Here's what you need to know before you go.

The Colours

The Highlands don't do autumn subtly. By mid-October the Glen Torridon road is lined with birch and rowan in full copper display, the Beinn Eighe massif looming behind them. The road between Loch Maree and Gairloch becomes one of the most photographed stretches in Scotland — and for once, you might actually get a parking space to stop and take the photograph.

The eastern side of the NC500 does well too. The forests around Dunrobin and the Black Isle glow in a way that makes you wonder why you ever bothered with Vermont. Strath Oykel in late October is genuinely jaw-dropping.

Peak colour runs roughly from the last week of September through mid-November, depending on how wet the summer was. A warm, dry summer tends to produce a sharper, more dramatic display. A sodden summer (which is most of them, frankly) still delivers the goods.

The Roads

In summer, the single-track roads of the NC500 can feel like a slow-moving queue at a particularly scenic supermarket. In autumn, that largely disappears. You'll still encounter the odd caravan — some people just don't know when to put things away — but passing places become places you pass through rather than places you sit in.

This matters more than it might seem. Half the joy of the NC500 is being able to stop whenever you want: when the light hits Stac Pollaidh at a certain angle, when a red deer wanders to the roadside, when you spot a lochan that nobody seems to have named. In autumn, you can actually do that without six cars accumulating behind you while you faff with the camera.

The Weather

Let's be honest about this. October and November in the Scottish Highlands are not the south of France. You will get rain. You will probably get a lot of it. The west coast especially earns its reputation — there's a reason the vegetation is so aggressively green.
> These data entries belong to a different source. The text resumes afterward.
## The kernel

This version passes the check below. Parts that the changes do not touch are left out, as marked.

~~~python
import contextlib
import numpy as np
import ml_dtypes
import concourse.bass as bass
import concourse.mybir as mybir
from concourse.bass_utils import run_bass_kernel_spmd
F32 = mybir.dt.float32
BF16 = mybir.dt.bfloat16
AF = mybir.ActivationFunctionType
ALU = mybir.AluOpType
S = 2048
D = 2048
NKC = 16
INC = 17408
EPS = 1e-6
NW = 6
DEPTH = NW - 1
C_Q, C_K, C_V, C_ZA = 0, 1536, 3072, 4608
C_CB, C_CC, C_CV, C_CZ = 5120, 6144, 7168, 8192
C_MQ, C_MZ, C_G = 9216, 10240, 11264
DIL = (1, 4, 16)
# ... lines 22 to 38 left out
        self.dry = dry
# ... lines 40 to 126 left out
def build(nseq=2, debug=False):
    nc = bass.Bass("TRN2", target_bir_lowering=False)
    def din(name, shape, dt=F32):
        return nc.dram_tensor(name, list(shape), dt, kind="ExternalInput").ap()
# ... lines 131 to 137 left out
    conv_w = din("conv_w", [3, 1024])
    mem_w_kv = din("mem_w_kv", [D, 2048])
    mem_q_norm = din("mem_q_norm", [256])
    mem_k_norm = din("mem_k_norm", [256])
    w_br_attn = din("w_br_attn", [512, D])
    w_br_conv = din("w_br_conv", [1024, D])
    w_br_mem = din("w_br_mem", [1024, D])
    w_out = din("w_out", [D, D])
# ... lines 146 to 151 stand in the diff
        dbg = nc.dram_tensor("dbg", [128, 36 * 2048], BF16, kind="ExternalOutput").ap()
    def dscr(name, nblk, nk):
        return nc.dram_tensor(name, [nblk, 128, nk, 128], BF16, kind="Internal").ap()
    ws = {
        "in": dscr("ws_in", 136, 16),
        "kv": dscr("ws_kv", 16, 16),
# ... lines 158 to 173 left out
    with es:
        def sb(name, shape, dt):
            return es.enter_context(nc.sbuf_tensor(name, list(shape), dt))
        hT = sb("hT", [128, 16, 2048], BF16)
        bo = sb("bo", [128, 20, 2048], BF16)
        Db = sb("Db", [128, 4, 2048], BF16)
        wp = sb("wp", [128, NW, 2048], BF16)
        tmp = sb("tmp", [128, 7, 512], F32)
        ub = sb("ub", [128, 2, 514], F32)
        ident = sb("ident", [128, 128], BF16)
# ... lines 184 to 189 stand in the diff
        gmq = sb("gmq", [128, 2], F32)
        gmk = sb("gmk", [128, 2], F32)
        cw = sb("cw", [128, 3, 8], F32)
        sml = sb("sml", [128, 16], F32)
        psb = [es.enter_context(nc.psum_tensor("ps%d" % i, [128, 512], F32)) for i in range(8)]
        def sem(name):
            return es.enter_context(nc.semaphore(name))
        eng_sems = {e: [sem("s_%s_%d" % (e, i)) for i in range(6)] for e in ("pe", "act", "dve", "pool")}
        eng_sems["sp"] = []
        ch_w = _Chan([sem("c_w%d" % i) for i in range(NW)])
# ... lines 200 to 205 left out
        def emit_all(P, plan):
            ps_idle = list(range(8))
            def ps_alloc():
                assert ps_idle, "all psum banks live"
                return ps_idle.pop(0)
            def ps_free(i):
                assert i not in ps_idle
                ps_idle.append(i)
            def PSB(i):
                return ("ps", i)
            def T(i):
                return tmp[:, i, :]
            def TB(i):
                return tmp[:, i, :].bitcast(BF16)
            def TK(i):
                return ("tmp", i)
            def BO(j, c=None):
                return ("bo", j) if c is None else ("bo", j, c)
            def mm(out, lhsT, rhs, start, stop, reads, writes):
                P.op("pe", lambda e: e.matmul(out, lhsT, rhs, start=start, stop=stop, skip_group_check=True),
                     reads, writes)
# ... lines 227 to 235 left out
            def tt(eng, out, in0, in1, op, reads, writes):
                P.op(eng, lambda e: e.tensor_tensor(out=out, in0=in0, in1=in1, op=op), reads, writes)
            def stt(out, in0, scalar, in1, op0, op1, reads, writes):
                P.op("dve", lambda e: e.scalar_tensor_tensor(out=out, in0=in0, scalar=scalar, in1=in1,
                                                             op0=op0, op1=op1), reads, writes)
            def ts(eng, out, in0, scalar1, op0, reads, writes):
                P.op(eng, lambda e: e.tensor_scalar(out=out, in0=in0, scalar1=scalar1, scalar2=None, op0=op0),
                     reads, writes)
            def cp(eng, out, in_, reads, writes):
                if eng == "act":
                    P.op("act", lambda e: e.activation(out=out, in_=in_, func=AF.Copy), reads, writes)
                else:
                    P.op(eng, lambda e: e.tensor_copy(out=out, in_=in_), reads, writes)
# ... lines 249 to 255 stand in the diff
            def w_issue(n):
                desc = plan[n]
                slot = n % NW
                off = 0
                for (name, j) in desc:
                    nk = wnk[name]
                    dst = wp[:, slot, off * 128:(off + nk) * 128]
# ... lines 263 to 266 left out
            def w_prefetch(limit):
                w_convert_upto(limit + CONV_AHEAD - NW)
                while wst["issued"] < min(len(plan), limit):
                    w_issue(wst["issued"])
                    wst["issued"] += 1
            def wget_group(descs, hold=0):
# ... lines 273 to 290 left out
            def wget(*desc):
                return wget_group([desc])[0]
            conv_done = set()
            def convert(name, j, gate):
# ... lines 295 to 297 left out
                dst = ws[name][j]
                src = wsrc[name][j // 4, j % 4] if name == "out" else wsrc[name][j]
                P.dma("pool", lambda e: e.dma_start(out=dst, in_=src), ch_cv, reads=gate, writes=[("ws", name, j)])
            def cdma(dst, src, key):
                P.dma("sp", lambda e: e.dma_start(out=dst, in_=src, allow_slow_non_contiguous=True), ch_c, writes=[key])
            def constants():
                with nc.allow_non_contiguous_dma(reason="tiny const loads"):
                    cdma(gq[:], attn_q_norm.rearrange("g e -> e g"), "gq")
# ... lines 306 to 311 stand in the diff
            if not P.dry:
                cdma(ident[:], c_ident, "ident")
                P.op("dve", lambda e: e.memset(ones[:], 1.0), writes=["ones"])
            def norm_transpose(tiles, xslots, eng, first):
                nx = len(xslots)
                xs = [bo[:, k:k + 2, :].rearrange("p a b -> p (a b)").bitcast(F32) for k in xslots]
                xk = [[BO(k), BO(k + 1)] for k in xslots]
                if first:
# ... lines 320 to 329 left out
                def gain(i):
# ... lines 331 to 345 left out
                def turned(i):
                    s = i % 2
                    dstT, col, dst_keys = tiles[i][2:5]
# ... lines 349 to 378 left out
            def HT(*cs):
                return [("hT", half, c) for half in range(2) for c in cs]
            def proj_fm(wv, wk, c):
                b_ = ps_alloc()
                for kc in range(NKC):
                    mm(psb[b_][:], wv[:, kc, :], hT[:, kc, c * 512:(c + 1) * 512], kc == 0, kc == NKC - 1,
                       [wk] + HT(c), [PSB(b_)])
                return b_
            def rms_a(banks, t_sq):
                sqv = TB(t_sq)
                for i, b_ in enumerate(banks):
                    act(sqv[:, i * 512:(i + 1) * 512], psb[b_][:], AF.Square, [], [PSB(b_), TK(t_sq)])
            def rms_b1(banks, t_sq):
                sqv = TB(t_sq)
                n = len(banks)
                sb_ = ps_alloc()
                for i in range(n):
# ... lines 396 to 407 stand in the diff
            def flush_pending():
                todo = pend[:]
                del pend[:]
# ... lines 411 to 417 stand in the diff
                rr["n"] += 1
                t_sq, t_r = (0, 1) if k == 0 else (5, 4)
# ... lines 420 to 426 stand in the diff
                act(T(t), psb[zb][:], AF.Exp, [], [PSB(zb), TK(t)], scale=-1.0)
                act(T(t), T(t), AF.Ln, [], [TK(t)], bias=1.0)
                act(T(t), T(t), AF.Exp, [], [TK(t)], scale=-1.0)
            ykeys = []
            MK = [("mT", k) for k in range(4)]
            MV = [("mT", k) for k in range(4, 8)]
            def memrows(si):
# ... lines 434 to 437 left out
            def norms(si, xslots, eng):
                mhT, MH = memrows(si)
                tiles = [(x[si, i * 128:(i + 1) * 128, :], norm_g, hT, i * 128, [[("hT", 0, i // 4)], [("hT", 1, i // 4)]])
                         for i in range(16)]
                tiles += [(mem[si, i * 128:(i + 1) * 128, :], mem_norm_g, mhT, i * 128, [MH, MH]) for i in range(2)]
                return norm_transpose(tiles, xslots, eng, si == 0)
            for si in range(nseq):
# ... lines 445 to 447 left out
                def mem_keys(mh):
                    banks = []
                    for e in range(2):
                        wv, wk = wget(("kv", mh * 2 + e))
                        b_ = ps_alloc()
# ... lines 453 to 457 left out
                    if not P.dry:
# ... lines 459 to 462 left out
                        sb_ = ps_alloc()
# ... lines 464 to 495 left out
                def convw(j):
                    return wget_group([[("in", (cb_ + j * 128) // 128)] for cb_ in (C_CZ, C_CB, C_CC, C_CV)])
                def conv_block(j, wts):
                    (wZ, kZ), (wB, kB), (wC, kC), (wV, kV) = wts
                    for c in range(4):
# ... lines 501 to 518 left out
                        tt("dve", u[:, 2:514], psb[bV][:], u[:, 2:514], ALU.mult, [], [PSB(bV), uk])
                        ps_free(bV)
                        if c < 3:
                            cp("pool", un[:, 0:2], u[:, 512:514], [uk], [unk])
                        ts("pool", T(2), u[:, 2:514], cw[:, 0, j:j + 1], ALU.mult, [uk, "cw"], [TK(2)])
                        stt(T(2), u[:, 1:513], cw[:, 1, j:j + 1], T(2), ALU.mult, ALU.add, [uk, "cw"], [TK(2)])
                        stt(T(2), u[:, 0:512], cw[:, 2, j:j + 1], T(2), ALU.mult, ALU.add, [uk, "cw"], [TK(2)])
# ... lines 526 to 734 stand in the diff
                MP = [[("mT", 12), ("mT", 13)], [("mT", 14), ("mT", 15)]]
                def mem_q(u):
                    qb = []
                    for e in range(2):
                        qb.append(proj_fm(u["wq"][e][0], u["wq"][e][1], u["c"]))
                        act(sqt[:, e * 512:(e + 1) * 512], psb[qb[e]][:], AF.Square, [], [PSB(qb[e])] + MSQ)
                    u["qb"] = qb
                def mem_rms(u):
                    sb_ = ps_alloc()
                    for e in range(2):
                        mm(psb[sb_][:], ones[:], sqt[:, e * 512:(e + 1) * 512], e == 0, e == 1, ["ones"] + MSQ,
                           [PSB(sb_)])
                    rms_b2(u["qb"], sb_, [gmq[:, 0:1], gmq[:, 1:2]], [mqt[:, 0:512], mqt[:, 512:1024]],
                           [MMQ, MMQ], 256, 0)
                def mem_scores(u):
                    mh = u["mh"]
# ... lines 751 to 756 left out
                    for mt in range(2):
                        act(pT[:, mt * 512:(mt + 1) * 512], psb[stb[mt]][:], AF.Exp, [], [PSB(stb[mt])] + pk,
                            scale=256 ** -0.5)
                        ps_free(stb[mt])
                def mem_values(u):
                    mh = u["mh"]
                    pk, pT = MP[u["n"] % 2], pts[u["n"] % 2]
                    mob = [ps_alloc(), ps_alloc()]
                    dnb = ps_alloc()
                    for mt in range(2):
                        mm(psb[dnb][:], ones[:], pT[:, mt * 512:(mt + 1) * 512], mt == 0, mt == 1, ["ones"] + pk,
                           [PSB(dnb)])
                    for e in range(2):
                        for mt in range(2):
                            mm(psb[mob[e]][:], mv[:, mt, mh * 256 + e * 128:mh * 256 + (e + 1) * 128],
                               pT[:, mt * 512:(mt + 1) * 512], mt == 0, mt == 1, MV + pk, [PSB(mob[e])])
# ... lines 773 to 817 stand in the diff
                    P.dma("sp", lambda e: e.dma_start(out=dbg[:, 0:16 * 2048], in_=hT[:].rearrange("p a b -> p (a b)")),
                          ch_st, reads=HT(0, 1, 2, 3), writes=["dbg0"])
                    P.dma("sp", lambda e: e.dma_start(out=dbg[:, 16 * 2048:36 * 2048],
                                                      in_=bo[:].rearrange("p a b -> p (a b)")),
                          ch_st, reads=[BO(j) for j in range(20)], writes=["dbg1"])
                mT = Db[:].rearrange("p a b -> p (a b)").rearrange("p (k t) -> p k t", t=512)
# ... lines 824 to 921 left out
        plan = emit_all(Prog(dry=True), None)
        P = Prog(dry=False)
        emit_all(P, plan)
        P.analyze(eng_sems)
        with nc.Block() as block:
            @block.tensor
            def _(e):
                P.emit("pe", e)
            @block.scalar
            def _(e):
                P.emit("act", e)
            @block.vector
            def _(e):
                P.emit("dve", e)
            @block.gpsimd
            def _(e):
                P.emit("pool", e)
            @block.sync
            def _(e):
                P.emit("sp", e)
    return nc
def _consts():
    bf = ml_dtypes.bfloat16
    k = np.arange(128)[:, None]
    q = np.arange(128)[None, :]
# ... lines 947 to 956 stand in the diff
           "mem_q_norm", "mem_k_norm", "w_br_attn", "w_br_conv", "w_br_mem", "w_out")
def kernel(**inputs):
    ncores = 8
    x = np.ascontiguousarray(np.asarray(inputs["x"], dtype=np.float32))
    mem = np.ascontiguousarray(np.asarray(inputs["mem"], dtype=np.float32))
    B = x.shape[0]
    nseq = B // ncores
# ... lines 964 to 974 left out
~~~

What you get in return is drama. A wet NC500 day is rarely a boring one. Waterfalls that barely exist in summer become raging spectacles. Low cloud wraps around the mountains and turns the landscape into something out of a Norse myth. The sea goes from Mediterranean blue to Atlantic grey in about twenty minutes, and both are completely photogenic.

Pack layers. Pack a proper waterproof — not a shower-proof jacket you bought in a Debenhams sale in 2019. Bring boots with ankle support. And don't make the mistake of scheduling every day to the minute: autumn weather requires flexibility.

What's Still Open

More than you'd think. The NC500 has matured as a tourist route and many businesses now stay open well into October. Most of the major hotels, B&Bs and self-catering places run through at least the end of October. Cafés and restaurants thin out, but the good ones — The Kylesku Hotel, The Ceilidh Place in Ullapool, the Torridon — tend to stay open.

What closes: some of the smaller seasonal seafood shacks and pop-up lunch spots. The Duncansby Head visitor facilities wind down. The ferry to Cape Wrath stops running in October.

Practical Tips

Book accommodation early. "Quieter" is relative. The good places still fill up, especially for October half-term.

Carry cash. Rural Scotland has improved its card payment situation considerably, but there are still places — small community shops and some farm gates — where cash is the only option.

Allow extra driving time. Not because of traffic, but because you'll stop constantly. Budget an hour of driving for every forty minutes you'd plan on the map.

Watch the forecast. The BBC Scotland weather is better than most apps for the Highlands. Crossing the Bealach na Bà or driving above the treeline in a proper storm is inadvisable — not because it's dangerous per se, but because you won't see a thing.

Bring a head torch. Sunset is early. By late October it's dark by 5pm. The stars on clear nights are extraordinary — but only if you can find your way back to the car.

The NC500 in autumn won't give you the guaranteed sunshine of midsummer. What it will give you instead is something rarer: the place without the performance of it.